パッチクランプ記録MSNを使用すると、DREADD修飾細胞が神経回路にどのように統合され、その機能に影響を与えるかを正確に評価できます²¹。異なる手続き段階のための人工脳脊髄液(ACSF)組成は、パッチクランプにとって重要です。スライス調製時には、ショ糖ベースの人工脳脊髄液(s-ACSF)を強く推奨します。
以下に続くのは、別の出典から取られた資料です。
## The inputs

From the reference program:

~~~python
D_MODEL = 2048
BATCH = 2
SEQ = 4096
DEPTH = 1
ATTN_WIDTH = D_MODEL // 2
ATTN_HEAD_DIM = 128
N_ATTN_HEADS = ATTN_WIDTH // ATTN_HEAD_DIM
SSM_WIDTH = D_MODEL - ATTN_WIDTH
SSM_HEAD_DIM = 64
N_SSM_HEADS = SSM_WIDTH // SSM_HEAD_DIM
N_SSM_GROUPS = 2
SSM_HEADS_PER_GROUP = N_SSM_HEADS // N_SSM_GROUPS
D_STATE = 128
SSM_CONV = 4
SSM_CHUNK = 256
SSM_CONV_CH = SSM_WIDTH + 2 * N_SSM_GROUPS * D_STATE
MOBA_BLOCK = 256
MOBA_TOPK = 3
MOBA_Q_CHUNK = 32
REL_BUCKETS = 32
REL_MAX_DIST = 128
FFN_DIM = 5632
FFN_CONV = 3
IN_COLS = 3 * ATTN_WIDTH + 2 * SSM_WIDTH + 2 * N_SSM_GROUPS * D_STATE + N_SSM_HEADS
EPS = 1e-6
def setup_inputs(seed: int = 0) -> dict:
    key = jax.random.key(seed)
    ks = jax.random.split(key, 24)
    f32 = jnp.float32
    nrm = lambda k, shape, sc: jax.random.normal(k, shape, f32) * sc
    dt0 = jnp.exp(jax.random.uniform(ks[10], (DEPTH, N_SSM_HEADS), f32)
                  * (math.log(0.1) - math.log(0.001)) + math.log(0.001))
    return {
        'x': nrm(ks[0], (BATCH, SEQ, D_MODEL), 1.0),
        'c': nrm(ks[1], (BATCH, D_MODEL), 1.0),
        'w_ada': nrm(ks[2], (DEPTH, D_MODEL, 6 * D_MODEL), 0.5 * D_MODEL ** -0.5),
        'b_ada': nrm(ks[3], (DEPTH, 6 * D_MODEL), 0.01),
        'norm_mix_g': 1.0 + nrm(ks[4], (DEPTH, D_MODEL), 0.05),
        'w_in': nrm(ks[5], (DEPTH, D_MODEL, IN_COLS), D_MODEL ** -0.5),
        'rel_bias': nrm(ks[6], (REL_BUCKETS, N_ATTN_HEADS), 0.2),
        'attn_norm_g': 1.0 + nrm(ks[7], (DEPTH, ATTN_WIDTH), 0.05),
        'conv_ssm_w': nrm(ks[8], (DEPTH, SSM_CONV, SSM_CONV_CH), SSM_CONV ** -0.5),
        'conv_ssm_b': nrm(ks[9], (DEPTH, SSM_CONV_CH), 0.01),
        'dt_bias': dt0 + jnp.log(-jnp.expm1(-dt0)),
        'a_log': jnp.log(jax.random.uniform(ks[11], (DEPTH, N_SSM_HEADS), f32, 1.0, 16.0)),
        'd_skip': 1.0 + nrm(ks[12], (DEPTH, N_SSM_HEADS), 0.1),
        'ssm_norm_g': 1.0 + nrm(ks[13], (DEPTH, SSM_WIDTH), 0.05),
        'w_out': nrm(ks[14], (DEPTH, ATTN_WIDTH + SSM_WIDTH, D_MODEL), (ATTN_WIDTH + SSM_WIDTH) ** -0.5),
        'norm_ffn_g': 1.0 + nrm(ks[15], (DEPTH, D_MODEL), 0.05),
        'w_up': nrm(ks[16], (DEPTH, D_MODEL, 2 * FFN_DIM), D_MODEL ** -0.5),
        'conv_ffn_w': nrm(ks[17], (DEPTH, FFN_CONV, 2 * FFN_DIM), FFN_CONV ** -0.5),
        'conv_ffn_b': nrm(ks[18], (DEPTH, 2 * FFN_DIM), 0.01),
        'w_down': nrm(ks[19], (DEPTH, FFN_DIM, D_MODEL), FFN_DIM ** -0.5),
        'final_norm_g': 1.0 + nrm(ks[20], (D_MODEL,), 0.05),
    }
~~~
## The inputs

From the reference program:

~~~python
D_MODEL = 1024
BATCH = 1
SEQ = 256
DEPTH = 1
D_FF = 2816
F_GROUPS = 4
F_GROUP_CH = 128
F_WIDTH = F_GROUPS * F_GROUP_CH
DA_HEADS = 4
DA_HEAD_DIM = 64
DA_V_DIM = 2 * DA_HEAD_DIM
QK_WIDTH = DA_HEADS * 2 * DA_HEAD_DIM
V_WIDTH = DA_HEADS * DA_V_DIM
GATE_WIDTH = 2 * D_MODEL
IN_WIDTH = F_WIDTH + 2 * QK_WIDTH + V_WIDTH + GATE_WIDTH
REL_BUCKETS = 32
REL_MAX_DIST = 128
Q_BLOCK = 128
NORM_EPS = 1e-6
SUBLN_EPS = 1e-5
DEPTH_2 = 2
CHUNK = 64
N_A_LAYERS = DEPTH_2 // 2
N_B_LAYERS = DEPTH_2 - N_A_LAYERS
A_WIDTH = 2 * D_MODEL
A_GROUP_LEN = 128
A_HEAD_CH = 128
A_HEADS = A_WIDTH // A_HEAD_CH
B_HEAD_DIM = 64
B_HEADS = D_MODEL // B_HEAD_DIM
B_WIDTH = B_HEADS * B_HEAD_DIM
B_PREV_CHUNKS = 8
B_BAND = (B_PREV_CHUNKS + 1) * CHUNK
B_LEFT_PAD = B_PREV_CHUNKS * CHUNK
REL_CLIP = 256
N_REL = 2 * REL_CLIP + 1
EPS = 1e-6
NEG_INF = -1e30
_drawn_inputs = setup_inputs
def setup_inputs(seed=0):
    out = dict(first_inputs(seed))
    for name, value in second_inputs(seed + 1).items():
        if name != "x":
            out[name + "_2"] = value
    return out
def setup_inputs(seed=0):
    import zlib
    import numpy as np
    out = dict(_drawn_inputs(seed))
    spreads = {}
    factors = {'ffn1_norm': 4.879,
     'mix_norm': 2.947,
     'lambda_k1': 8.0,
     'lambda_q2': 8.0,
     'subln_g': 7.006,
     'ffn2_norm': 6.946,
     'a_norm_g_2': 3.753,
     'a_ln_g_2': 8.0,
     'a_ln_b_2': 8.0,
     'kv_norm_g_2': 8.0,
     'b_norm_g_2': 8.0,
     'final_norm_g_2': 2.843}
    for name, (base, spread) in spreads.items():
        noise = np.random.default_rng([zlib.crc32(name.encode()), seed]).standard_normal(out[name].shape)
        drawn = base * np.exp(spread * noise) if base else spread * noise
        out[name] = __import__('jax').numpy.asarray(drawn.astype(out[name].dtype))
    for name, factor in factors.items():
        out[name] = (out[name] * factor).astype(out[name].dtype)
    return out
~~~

ショ糖の高浸透圧特性は、細胞の生存に不可欠なイオン勾配を維持しながら、切片化中のニューロンの腫脹を軽減します。電極の製造と品質管理は、記録の安定性を直接左右します。7-10 MΩの先端抵抗まで引っ張られたホウケイ酸ガラスピペットは、持続的なsEPSC記録のための交渉の余地のない前提条件を表しています。抵抗が5MΩ未満の最適でないピペットは、ピペット溶液と細胞質との間の拡散交換が加速され、3〜5分以内に進行性の電流ランダウンにつながります。

しかし、この研究は、操作された iNSC-DAP を介した PD マウスの運動行動とシナプス活動の化学遺伝学的調節、二重定位固定装置による介入と慢性 CNO 投与に関連する大幅な手続き上の消耗を示しており、免疫不全モデル、特に外科的標準化に関して、洗練された異種移植パラダイムの必要性を強調しています。CRISPR/Cas9を介したDREADD受容体エンジニアリングと、行動アッセイ(シリンダーテスト)および全細胞パッチクランプ電気生理学による回路レベルの調査を組み合わせたこの戦略は、ニューロンサブタイプ特異的な神経調節の青写真を提供し、神経変性疾患の精密細胞治療を進歩させるための汎用性の高いツールキットを提供します。

著者には、開示すべき利益相反はありません。

この研究は、北京自然科学基金会(7242068)、中国国家自然科学基金会(82171250)、北京市衛生委員会基金(PXM2020_026283_000005)、北京関連医学研究機関技術開発プロジェクト(11000023T000002036310)の支援を受けました。